Line 206: The formatting of T. gondii should be consistent throughout the text (e.g., Lines 226, 231).
Figure 4 (Panels G-L):
- It is unclear what these images are intended to represent. The authors state they are used to evaluate cell morphology, but at this magnification, no differences can be observed, and no quantitative analysis has been performed. These images might be better suited as supplementary data to avoid reader confusion.
Line 210: The authors should indicate the average sizes of extracellular vesicles (EVs) obtained under different conditions.
Line 219: The authors state, “The EV distribution is also presented as a conditioned histogram (M),” but this does not seem to match what is shown in the figure.
Line 227: The text mentions that panel M contains an electron microscopy image, but it appears to have the same resolution as panels in Figure 4 (G-L). The authors should clarify this.
Line 253: The authors claim, “…differences in EV size, concentration, and protein markers underscore…,” but no corresponding analyses have been performed. The authors should evaluate these parameters. Are the vesicle sizes obtained through electron microscopy comparable with previous analyses?

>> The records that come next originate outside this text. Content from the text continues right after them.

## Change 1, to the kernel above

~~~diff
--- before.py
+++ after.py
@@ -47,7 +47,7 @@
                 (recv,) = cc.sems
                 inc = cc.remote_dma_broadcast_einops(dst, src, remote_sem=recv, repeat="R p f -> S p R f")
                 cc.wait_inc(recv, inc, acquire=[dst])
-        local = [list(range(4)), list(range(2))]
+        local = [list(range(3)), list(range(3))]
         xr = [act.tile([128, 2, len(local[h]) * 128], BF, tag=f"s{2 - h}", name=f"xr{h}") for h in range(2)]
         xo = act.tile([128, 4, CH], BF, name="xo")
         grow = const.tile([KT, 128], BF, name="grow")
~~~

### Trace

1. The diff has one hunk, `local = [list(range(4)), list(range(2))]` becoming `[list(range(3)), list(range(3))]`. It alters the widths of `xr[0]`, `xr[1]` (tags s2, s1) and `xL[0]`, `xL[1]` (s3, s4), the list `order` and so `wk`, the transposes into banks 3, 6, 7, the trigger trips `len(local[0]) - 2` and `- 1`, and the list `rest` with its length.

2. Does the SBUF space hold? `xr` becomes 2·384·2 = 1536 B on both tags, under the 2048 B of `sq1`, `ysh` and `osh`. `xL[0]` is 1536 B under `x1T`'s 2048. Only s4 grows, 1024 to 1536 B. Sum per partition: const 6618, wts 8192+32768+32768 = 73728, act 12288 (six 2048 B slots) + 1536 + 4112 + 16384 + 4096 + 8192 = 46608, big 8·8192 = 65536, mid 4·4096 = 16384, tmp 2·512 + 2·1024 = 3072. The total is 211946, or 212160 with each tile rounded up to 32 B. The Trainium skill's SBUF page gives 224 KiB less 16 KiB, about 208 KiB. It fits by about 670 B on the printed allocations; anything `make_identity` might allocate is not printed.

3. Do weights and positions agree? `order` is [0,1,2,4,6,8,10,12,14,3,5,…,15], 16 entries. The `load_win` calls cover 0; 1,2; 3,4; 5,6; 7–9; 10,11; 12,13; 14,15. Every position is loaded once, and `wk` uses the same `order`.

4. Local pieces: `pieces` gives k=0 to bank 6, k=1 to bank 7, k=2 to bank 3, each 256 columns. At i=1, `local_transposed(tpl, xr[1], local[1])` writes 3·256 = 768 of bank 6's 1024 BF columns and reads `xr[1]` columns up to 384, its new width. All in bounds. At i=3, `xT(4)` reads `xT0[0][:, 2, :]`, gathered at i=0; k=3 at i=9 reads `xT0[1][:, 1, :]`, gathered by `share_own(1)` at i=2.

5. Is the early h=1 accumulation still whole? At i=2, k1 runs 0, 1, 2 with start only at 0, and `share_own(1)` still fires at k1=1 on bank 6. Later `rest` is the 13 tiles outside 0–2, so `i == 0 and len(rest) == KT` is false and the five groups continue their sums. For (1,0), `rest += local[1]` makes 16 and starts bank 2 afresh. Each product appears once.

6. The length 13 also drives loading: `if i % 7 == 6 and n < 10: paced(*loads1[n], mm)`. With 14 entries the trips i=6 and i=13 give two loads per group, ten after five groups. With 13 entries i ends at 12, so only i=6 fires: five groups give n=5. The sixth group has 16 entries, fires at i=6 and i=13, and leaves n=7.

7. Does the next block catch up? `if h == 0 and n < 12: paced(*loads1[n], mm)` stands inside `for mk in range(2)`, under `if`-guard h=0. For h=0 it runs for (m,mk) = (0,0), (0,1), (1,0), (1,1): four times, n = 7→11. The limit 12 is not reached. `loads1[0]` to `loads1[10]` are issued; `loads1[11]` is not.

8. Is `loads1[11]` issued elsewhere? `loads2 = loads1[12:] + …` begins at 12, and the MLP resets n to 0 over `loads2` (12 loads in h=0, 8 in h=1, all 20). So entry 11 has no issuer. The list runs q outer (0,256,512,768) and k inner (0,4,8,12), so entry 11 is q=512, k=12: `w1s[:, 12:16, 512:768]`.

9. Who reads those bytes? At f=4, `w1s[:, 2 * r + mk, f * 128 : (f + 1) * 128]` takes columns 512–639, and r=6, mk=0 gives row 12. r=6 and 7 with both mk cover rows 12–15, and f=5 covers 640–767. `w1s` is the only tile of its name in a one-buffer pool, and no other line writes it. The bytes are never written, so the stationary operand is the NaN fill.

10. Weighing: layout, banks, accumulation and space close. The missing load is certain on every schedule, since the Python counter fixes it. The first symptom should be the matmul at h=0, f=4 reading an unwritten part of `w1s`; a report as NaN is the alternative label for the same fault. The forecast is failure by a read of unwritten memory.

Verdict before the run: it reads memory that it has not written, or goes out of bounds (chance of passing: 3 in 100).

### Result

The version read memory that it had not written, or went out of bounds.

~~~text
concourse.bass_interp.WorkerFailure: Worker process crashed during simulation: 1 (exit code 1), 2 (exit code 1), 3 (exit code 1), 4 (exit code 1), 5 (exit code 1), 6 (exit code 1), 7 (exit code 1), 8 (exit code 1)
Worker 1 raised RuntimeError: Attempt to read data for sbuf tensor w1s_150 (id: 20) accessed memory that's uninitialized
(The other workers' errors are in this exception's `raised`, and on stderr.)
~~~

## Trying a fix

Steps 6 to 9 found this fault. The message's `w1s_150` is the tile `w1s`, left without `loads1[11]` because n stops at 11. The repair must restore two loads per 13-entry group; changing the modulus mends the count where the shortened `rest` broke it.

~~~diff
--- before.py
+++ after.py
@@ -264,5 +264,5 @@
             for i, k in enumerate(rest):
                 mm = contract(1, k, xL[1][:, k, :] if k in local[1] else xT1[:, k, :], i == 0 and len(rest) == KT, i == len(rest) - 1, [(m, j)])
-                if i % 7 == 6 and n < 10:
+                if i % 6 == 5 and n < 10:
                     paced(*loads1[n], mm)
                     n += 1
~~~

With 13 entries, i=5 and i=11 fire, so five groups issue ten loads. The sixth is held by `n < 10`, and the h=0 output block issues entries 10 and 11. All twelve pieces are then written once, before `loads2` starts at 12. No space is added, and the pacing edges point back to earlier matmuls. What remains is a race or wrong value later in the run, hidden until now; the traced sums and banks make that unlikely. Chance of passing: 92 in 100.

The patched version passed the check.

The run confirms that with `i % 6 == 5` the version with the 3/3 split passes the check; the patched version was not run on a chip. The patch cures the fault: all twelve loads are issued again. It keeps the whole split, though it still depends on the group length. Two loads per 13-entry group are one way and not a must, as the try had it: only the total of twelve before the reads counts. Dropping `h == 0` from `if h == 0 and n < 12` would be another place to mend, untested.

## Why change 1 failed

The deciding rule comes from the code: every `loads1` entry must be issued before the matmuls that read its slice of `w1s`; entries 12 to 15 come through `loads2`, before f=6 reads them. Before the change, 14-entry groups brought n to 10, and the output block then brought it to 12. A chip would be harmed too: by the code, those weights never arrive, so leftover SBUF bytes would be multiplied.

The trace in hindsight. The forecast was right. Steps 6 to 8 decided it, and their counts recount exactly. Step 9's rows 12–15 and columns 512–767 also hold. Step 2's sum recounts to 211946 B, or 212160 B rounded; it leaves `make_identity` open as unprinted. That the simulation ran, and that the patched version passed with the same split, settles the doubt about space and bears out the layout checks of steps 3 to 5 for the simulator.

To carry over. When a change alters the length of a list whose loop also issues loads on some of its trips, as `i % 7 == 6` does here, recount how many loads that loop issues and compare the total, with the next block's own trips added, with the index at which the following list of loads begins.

Figure 6: The histogram in panel C+ should be clearly labeled in the text and figure legend.
Section 2.4:
- The authors describe using HBMEC as a cellular model but also report using HUVEC. However, viability and infection percentages are based solely on HBMEC data. The authors should evaluate the same effects (shown in Figure 6 A and B) in HUVEC as well.

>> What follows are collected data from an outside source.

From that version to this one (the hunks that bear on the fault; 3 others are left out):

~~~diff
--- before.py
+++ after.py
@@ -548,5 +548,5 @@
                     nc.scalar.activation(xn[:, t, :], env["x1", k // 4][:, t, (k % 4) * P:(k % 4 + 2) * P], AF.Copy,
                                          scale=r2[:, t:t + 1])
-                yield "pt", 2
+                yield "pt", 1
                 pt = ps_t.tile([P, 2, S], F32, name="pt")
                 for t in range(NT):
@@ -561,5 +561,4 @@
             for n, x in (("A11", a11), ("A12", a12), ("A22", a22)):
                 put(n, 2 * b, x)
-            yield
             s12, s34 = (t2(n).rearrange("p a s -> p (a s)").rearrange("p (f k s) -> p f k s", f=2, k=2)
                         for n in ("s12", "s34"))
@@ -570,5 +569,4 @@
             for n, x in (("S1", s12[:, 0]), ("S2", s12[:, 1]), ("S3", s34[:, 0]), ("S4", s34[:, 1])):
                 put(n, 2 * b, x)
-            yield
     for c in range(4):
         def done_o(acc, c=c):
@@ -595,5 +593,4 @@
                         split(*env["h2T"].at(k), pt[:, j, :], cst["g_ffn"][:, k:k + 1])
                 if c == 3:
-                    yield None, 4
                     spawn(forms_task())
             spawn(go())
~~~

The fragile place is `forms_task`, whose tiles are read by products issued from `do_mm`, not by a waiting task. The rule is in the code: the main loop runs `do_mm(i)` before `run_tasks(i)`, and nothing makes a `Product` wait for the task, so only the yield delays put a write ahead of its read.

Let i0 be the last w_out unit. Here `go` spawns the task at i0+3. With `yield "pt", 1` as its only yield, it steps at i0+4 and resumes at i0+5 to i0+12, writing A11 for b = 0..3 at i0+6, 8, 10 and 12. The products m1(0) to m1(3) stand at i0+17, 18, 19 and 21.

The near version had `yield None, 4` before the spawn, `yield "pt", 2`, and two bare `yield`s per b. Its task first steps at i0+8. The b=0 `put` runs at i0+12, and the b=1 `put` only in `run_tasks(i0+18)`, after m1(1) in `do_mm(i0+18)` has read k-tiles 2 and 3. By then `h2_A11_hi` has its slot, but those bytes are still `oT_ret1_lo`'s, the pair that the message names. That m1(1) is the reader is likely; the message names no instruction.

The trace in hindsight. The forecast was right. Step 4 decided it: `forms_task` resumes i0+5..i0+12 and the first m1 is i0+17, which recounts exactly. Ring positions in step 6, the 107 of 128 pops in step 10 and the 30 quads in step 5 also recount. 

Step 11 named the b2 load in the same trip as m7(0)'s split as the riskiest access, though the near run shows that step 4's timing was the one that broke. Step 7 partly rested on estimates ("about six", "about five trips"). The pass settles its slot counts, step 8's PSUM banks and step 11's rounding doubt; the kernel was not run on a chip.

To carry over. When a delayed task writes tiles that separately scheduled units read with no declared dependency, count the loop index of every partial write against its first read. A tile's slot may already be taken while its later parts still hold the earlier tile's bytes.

Line 307-309: This is a description of a method and should be moved to the methods section for clarity.
Lines 316-335: The p values are in a larger font than the rest of the text. This should be standardized throughout the manuscript.
Discussion:
- The discussion is overly long and difficult to follow. Much of the initial section reads more like an introduction rather than a discussion of the results. Similar issues are present in other parts of the text. The authors should streamline and significantly condense the discussion to improve readability and clarity.
Author Response
Please see the attachment.
Author Response File: Author Response.pdf
Round 2
Reviewer 2 Report
Comments and Suggestions for AuthorsThe authors have adequately addressed my concerns, and I have no further comments.